Collected data entries

#####

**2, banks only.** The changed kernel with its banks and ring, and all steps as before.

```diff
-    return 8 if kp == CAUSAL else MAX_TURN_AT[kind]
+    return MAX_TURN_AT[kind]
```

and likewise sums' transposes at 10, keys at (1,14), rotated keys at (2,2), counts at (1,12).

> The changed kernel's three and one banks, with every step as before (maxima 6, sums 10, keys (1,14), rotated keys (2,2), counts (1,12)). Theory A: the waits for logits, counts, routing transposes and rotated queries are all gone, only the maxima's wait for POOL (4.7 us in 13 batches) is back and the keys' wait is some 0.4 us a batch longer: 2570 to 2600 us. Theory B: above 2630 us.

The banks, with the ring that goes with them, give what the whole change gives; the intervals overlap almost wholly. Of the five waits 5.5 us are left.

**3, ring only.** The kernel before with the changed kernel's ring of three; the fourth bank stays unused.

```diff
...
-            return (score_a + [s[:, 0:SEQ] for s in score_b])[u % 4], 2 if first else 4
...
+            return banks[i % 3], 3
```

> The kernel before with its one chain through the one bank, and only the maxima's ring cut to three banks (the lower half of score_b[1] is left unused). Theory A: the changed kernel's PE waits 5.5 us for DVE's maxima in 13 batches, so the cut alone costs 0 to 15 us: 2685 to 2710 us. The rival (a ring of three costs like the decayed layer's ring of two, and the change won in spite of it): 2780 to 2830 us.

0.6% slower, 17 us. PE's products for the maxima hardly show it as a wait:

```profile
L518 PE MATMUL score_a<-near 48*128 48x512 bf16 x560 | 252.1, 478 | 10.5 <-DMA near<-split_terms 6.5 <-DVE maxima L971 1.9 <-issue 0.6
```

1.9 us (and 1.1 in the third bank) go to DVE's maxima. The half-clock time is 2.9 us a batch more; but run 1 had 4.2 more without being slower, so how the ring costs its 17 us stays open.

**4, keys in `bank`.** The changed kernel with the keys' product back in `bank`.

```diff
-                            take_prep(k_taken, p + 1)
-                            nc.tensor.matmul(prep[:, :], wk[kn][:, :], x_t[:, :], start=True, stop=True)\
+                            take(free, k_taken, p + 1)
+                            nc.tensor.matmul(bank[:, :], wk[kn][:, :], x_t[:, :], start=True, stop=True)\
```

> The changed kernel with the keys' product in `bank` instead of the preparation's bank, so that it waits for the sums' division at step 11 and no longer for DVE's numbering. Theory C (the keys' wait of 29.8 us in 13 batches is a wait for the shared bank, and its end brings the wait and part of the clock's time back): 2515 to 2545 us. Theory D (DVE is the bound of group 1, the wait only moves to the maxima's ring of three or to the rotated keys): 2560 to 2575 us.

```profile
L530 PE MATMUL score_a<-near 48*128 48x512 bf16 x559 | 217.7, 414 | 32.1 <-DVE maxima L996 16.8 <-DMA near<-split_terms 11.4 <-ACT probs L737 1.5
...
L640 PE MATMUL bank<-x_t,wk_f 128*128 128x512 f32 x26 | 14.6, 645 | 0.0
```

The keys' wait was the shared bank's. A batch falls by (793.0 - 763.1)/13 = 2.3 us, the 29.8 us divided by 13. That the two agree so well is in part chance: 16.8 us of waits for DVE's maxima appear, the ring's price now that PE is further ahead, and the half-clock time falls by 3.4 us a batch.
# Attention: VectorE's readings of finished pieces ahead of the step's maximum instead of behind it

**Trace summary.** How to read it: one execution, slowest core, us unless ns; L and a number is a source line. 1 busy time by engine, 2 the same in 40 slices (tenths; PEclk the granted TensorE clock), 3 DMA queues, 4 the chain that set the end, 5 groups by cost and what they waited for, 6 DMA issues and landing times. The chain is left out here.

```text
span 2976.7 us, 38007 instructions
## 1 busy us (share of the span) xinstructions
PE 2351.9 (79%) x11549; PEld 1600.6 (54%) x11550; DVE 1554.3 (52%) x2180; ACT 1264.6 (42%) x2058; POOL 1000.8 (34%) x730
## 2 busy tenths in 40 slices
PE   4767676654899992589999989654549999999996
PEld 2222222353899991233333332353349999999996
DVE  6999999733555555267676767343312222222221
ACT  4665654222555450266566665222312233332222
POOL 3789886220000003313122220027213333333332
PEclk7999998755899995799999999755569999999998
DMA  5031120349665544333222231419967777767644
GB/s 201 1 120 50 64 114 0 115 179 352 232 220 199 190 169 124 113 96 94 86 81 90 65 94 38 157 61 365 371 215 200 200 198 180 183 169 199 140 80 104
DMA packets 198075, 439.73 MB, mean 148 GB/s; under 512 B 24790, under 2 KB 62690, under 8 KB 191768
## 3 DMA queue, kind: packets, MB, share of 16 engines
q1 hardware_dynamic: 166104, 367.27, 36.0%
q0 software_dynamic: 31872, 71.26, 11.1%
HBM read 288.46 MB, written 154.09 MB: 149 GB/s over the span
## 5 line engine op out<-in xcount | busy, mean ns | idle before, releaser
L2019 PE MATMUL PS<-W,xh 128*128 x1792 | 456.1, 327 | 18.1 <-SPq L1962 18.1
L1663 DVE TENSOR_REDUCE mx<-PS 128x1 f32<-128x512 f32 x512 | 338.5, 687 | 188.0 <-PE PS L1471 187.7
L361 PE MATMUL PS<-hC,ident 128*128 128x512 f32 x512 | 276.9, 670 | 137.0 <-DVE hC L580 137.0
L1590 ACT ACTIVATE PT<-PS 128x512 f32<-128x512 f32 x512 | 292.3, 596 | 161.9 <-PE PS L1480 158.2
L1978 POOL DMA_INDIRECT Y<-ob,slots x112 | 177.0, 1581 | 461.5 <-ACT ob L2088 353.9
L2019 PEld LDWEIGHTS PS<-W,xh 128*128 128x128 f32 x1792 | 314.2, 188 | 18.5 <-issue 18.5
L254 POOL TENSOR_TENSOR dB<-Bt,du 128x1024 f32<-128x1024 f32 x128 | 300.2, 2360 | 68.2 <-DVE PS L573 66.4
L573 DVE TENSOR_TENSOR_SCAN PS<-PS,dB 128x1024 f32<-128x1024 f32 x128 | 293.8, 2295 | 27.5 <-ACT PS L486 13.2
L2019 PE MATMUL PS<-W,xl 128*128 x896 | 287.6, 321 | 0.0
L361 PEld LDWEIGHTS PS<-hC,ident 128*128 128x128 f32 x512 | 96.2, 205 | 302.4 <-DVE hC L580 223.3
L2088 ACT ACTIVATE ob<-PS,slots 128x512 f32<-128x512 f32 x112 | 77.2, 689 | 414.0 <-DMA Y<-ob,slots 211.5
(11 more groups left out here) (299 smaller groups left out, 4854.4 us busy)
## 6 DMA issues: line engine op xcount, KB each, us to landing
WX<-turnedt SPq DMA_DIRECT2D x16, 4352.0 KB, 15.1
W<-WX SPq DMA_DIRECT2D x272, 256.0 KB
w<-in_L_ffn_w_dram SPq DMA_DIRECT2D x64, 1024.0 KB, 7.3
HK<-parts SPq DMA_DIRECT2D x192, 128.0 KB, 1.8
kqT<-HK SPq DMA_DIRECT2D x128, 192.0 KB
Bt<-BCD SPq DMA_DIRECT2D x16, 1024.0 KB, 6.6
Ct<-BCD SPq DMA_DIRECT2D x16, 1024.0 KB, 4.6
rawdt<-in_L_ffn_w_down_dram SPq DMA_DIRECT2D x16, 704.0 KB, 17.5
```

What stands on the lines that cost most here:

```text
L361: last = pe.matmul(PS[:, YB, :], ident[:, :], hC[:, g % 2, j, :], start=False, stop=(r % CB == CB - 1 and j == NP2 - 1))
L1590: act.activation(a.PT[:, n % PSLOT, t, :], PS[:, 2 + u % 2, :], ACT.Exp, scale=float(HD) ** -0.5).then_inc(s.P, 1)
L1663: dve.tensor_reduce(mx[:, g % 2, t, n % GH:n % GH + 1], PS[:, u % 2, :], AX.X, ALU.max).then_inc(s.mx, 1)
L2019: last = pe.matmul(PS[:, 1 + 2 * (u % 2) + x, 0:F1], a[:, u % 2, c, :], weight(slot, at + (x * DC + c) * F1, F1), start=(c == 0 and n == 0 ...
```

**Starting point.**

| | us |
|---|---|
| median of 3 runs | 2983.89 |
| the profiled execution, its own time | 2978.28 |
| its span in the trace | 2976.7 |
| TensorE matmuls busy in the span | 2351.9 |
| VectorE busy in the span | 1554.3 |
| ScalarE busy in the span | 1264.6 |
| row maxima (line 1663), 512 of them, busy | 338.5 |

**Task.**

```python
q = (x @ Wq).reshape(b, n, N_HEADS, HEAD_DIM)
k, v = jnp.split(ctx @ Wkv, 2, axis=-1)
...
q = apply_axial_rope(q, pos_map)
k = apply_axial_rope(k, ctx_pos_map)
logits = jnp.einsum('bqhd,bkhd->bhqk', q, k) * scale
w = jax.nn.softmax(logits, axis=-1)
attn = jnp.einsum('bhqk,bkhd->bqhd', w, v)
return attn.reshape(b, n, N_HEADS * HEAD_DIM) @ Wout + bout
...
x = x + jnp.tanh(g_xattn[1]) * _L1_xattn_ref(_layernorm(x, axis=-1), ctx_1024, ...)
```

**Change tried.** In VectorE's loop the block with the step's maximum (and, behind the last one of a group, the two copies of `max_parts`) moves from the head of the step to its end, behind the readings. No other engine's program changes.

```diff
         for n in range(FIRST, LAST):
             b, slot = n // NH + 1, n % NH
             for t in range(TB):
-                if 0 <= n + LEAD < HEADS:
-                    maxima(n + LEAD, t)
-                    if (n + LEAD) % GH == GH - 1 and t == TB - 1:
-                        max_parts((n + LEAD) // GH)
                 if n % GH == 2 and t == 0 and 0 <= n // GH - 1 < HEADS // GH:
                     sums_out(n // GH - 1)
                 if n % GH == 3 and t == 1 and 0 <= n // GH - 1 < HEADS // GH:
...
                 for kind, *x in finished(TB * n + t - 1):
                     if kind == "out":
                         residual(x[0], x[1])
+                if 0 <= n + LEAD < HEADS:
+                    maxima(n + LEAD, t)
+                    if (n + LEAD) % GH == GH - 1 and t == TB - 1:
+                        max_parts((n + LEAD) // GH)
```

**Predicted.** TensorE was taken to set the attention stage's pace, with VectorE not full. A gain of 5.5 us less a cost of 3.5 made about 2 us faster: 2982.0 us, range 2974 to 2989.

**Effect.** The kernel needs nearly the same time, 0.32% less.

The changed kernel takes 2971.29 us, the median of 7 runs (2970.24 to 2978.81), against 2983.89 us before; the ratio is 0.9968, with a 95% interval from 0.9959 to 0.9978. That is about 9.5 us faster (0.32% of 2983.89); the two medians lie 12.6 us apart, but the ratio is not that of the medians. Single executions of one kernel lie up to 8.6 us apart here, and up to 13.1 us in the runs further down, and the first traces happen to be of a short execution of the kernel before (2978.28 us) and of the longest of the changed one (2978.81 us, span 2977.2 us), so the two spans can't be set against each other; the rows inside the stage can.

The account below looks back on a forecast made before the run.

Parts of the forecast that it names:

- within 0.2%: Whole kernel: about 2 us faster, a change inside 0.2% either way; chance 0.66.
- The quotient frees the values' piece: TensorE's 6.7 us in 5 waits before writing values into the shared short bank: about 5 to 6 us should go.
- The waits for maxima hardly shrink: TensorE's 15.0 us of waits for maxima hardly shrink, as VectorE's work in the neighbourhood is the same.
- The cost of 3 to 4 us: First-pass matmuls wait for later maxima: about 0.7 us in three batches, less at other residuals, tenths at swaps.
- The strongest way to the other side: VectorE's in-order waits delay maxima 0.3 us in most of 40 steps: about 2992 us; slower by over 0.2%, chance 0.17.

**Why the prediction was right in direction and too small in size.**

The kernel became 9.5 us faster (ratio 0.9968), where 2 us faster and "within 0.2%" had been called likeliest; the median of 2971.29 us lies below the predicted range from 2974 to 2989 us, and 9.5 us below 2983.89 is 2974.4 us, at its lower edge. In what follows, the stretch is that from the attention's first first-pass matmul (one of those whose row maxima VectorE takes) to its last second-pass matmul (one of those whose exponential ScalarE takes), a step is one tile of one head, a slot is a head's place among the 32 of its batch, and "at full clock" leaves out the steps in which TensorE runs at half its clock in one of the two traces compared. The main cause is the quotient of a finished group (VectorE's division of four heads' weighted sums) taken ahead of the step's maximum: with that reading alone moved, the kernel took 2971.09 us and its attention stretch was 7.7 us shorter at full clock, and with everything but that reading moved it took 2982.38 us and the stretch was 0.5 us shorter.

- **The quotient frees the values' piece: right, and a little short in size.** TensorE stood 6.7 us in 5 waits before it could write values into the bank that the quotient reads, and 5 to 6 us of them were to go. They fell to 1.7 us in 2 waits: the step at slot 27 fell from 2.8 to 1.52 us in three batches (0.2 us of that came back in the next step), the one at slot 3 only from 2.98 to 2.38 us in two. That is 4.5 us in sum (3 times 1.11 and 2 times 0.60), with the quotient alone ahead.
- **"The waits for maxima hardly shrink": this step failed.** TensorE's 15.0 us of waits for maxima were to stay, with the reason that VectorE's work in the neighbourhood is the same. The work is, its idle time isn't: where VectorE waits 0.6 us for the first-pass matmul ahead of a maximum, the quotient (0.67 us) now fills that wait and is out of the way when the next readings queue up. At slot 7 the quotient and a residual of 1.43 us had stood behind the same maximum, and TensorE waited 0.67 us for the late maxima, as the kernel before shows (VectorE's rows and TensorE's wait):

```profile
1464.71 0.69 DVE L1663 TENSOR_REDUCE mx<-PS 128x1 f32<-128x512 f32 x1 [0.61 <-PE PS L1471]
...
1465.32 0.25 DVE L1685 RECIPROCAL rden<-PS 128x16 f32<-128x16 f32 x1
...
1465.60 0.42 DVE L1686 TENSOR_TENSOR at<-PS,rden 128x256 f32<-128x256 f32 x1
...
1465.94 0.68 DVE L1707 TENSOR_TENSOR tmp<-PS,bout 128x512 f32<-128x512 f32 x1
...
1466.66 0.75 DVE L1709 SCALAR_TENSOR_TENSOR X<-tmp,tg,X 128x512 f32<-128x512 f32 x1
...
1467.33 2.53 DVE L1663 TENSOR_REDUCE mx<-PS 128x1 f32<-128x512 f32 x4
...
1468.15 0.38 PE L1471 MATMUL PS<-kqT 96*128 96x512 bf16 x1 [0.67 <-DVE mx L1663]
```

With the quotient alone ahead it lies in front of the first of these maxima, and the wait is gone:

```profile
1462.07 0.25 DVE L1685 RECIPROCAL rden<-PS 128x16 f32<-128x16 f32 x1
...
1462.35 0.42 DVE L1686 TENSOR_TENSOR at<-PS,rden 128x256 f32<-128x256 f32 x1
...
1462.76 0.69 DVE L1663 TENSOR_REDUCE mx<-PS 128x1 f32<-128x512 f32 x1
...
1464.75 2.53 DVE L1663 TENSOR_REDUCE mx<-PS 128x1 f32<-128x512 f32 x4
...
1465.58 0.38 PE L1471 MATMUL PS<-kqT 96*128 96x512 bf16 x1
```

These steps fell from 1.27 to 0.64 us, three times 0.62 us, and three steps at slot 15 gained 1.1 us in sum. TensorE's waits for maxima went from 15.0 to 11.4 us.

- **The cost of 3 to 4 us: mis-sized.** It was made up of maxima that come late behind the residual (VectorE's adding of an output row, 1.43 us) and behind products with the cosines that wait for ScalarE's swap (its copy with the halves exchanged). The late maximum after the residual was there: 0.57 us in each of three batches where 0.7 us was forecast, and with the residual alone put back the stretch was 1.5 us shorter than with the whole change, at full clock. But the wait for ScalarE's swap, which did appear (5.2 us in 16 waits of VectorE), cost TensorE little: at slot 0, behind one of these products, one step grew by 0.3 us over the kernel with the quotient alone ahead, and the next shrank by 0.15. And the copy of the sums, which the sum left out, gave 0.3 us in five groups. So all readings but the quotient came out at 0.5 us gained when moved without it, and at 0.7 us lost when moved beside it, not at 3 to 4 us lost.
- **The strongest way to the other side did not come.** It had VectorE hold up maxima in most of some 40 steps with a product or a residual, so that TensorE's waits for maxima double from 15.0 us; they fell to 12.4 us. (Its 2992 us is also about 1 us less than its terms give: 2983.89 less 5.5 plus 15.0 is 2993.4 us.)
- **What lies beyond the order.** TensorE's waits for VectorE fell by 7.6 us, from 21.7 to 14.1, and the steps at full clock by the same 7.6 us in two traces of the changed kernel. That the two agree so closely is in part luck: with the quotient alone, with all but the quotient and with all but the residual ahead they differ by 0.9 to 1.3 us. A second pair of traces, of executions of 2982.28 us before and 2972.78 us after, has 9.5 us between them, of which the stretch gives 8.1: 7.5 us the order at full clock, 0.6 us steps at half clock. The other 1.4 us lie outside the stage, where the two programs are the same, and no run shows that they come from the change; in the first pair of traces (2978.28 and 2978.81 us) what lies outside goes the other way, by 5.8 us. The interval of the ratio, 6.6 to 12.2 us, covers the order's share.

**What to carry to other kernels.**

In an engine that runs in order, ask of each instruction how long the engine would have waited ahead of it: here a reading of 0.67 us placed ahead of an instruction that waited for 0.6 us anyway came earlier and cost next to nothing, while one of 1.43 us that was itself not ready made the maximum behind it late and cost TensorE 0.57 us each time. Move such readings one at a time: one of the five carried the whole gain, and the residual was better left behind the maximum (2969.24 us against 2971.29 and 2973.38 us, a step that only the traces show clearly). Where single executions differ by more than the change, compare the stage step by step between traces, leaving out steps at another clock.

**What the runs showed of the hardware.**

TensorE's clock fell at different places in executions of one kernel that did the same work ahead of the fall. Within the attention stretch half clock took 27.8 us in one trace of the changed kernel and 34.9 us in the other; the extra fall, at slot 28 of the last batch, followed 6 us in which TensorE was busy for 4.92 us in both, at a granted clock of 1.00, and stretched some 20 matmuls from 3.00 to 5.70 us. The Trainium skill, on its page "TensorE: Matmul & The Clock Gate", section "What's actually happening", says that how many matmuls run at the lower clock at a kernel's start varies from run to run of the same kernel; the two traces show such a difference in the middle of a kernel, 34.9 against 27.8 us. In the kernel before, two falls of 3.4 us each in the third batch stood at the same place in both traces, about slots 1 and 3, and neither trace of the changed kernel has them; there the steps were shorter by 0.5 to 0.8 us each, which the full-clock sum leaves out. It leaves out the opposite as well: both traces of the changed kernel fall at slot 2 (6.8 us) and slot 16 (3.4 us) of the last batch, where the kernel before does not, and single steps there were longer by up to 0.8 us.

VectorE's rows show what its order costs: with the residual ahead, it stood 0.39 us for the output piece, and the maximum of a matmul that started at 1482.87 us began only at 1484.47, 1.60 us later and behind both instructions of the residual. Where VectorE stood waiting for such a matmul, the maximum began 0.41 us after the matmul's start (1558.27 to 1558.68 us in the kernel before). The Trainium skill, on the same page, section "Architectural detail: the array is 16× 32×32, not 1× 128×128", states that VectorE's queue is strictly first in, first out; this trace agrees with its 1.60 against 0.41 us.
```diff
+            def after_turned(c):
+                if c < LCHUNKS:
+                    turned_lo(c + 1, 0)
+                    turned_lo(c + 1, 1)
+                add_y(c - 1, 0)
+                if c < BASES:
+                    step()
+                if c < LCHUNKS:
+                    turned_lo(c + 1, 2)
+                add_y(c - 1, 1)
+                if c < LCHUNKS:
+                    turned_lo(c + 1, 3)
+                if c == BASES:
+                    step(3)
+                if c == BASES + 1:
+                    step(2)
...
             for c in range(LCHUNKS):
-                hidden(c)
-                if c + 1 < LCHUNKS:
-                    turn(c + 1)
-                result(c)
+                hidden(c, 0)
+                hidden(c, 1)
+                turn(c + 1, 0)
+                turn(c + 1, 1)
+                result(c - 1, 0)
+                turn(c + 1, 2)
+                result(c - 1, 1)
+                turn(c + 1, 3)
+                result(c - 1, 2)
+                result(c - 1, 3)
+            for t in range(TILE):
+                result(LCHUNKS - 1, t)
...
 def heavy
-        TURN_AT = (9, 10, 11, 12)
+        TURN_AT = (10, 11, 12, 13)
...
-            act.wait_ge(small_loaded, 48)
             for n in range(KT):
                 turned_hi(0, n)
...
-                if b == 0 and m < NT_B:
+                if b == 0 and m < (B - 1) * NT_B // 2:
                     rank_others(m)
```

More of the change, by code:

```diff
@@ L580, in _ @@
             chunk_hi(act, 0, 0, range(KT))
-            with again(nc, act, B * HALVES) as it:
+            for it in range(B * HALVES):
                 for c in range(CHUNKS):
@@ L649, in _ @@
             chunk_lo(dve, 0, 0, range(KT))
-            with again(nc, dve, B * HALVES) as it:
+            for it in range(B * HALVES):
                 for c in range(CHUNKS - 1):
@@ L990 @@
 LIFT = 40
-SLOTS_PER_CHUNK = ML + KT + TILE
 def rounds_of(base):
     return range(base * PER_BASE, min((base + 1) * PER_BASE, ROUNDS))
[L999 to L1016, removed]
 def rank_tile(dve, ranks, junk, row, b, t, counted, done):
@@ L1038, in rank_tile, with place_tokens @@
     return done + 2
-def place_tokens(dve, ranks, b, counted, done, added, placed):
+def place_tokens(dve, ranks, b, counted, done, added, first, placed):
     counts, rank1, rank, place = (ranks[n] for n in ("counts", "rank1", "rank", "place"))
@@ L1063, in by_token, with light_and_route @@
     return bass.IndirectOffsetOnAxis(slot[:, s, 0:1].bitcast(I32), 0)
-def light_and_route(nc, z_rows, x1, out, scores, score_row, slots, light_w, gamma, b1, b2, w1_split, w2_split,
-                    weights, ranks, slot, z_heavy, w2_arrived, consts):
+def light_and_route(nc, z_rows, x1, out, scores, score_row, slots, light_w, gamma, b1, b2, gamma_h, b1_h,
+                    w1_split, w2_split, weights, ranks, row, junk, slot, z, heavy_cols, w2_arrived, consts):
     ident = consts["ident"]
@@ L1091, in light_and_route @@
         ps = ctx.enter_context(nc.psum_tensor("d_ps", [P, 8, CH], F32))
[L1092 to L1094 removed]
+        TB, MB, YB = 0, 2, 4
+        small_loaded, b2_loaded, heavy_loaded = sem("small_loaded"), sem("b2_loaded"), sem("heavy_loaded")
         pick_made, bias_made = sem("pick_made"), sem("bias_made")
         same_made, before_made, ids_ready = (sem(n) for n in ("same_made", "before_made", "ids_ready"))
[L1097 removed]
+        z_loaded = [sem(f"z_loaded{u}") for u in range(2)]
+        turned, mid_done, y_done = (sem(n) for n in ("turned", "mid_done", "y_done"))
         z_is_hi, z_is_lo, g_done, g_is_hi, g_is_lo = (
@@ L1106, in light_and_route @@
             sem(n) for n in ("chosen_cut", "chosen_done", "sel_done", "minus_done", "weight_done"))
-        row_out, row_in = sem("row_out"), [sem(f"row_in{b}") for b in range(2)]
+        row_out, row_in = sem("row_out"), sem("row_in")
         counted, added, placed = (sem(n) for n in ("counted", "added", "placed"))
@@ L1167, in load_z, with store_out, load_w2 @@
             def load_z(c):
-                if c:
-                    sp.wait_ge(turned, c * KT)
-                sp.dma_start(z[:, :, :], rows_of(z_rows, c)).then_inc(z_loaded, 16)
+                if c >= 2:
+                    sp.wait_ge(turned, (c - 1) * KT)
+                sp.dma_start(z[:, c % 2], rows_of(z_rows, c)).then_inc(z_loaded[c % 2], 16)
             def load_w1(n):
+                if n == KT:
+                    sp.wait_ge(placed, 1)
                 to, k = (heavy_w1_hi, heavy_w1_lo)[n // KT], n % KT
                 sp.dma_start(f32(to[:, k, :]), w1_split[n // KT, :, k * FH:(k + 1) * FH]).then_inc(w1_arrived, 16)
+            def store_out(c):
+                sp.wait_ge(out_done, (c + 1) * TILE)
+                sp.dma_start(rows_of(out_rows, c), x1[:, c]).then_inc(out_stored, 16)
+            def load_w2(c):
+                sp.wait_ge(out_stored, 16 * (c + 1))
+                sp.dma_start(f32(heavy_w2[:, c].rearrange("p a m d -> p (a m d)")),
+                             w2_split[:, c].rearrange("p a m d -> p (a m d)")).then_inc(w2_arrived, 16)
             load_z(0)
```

#####

- **Goal of the exercise**: Every line above that holds the string "gamma" should be copied into the answer.

- **Exercise result**:
-def light_and_route(nc, z_rows, x1, out, scores, score_row, slots, light_w, gamma, b1, b2, w1_split, w2_split,
+def light_and_route(nc, z_rows, x1, out, scores, score_row, slots, light_w, gamma, b1, b2, gamma_h, b1_h,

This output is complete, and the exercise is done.